If I had to guess, then, I think Putin is probably good when it comes to the elite. There is still some possibility, I suppose, that this could create a ‘now-or-never’ moment of realization for the elite, and thus set the stage for a coup, but too many potential ‘now-or-never’ moments have come down on the side of ‘never’ for me to bet on that eventuality.
To me, though, the more interesting question is how do the public respond. As we saw during the mutiny back in June—recall scenes of Wagner troops being feted in Rostov—Prigozhin has a certain legitimacy among the Russian population. In the immediate aftermath of the uprising, Putin tried to give Prigozhin what I would call ‘the Navalny treatment’, referring to him as “that man”, rather than by name. The problem is, Prigozhin isn’t Alexei Navalny: unlike the jailed opposition leader, who is rarely mentioned in official media and never in a good light, most Russians have spent much of the last 18 months hearing about Prigozhin as a hero.
If ordinary Russians come to the conclusion that Prigozhin was assassinated, then, it could potentially make for tens of millions of very interesting dinner-table conversations. I would not take for granted that people will automatically come to the conclusion that Prigozhin got what was coming to him—although there is evidence that even some in Prigozhin’s camp are coming exactly to that conclusion.
I’m not predicting a revolution here—in general, I would never predict a revolution, because I don’t think they’re predictable—but I do think we’ll learn a lot from how things play out in public opinion. In particular, we’ll learn about the ability of the Kremlin’s media machine to shift public opinion, taking someone well known to most Russians as a positive figure and making them believe his death was, if not deserved, at least inconsequential.
We will also learn something about the extent to which Russians’ loyalty adheres narrowly to Putin, or more broadly to the ideology of war. If ordinary Russians come to the conclusion that Prigozhin was assassinated but do not buy the line that he was a traitor, they will face a choice: support Putin, or support the cause for which Putin has asked them to sacrifice. History suggests that most Russians will break on the side of Putin, but, as the investment bankers tell us, past performance is not a predictor of future results.
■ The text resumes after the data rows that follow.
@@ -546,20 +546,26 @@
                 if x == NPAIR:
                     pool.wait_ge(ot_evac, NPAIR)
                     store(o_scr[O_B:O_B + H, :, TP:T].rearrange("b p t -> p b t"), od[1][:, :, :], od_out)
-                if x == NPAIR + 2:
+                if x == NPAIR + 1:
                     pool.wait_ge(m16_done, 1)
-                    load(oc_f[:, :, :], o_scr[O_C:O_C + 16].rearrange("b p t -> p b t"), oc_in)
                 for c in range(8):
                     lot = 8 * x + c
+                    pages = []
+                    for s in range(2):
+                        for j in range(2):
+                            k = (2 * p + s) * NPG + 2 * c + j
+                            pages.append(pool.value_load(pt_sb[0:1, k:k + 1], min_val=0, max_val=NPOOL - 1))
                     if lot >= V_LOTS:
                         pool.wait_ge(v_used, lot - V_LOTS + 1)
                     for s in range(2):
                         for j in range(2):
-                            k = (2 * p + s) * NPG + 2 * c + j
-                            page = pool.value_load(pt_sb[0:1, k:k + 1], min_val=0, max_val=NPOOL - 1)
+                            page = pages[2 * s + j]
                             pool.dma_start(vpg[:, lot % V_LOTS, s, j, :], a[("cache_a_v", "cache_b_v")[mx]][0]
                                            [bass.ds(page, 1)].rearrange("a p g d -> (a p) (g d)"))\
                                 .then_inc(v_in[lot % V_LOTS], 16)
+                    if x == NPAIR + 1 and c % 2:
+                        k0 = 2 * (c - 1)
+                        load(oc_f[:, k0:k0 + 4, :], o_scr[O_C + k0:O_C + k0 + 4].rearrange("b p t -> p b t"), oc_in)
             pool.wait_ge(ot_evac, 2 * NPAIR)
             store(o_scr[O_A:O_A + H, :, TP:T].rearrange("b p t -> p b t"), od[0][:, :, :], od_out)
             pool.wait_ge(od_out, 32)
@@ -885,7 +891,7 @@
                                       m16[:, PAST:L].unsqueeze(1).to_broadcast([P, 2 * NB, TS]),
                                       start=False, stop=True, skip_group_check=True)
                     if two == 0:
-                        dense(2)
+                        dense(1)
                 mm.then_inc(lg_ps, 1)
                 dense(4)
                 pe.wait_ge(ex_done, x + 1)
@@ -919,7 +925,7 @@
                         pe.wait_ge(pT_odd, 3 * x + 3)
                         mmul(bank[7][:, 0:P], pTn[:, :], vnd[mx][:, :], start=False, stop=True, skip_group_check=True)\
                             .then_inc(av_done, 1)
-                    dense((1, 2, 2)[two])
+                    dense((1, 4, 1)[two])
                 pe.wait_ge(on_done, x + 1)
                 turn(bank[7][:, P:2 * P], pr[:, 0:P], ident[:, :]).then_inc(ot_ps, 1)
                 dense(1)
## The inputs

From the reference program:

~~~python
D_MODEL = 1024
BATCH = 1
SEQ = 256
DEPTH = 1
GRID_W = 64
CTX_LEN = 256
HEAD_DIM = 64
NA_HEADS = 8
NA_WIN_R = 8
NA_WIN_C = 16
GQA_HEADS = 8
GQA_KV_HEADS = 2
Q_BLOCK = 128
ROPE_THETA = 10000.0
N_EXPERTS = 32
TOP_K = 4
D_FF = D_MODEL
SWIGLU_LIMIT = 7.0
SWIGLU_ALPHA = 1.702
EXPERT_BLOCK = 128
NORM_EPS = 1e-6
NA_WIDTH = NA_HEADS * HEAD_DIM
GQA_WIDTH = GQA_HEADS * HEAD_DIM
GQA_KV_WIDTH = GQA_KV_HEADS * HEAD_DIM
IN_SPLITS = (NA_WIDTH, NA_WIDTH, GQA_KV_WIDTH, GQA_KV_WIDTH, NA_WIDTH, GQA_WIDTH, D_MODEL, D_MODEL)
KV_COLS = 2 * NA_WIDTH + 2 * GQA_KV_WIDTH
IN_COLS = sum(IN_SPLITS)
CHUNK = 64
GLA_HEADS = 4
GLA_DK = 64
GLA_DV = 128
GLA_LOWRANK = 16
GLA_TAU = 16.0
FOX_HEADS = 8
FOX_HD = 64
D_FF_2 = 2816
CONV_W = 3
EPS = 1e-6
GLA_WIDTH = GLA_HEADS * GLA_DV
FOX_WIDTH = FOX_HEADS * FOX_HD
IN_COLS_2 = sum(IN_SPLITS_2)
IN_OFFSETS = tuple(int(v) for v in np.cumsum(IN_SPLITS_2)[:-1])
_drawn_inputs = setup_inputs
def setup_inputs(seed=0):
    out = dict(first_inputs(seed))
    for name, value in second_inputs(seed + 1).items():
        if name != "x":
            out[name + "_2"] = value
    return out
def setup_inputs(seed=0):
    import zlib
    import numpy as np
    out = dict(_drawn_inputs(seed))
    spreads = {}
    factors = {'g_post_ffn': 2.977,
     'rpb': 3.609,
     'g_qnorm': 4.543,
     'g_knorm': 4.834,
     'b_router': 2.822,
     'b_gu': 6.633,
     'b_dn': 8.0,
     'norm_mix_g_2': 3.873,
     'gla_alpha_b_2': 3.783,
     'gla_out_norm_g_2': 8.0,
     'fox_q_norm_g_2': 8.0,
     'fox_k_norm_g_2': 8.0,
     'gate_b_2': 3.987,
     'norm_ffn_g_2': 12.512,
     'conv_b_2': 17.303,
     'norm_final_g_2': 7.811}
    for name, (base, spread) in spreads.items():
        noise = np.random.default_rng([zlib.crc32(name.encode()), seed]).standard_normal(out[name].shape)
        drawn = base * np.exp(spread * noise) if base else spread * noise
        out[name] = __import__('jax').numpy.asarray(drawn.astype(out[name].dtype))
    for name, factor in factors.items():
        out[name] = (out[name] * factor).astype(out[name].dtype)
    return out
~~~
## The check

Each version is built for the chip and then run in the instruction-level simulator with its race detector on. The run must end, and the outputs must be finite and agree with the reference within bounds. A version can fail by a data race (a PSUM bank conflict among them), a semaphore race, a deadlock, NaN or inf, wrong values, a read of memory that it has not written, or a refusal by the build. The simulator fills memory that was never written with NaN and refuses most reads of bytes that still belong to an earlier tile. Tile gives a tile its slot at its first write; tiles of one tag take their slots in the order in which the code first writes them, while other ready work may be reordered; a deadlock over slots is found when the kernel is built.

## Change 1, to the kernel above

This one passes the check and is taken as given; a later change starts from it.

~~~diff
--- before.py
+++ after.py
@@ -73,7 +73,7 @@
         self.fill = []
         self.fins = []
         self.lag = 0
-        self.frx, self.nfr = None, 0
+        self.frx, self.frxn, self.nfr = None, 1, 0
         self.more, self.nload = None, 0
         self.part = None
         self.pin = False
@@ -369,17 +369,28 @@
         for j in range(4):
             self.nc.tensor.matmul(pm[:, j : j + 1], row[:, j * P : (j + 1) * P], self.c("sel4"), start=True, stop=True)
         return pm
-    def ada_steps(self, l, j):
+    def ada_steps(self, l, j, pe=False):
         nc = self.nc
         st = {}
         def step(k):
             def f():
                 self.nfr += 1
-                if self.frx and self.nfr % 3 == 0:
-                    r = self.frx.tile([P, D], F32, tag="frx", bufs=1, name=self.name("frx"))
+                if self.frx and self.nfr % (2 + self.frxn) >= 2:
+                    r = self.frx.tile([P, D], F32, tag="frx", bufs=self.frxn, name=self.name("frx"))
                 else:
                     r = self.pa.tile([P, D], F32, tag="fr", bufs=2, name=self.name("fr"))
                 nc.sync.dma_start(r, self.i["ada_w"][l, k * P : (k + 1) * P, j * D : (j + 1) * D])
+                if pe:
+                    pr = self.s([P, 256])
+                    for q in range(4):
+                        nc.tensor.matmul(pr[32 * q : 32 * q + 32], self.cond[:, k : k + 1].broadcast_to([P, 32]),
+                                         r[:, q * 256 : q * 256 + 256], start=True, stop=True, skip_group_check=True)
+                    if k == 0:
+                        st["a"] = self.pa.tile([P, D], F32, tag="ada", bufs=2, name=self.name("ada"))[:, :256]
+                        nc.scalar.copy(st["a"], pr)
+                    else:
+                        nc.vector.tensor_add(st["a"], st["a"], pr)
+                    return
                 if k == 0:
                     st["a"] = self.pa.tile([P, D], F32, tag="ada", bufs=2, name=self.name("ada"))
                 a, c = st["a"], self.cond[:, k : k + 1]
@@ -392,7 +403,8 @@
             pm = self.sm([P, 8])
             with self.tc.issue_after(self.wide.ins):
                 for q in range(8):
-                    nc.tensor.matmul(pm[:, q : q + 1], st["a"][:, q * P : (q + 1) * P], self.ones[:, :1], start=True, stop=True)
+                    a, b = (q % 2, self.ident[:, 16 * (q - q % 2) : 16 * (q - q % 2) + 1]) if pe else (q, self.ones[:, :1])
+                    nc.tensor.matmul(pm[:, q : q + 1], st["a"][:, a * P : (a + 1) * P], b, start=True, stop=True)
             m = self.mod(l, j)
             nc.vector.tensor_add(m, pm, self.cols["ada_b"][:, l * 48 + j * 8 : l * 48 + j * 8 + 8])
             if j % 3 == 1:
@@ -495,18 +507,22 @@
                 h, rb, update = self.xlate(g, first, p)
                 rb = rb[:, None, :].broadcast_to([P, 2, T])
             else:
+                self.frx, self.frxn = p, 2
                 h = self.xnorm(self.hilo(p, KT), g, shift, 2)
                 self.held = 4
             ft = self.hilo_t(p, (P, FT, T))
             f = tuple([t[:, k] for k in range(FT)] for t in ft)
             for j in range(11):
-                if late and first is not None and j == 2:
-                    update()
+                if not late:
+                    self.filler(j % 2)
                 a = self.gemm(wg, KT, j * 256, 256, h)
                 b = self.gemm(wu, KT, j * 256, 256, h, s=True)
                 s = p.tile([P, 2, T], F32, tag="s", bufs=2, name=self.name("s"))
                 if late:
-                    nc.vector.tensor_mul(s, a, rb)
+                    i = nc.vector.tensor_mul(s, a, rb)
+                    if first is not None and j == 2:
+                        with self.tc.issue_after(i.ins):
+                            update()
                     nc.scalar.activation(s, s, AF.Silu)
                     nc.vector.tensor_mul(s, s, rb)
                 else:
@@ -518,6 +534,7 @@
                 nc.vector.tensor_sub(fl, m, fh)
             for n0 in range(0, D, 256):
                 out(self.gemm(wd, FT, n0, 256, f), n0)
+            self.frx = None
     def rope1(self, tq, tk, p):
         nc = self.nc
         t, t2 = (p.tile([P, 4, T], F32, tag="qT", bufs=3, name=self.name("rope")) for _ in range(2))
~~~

For all of this, social context is key. Individual Russians—whether of the elite or ordinary variety—may have their own views about all of this, but those views will be shaped powerfully, if not outright determined, by their social interactions. When faced with a fundamentally unknowable reality (was it, or was it not, an assassination?), social theory tells us, people tend to look around them for clues about how to fill in the blanks. Some people may be content to believe something no one around does, but most seek consensus. Indeed, the search for that consensus is the impetus behind most conversations that most people have about politics and current affairs. Hence the earlier reference to tens of millions of dinner-table conversations: that’s where the final calculus of the Prigozhin affair will take shape.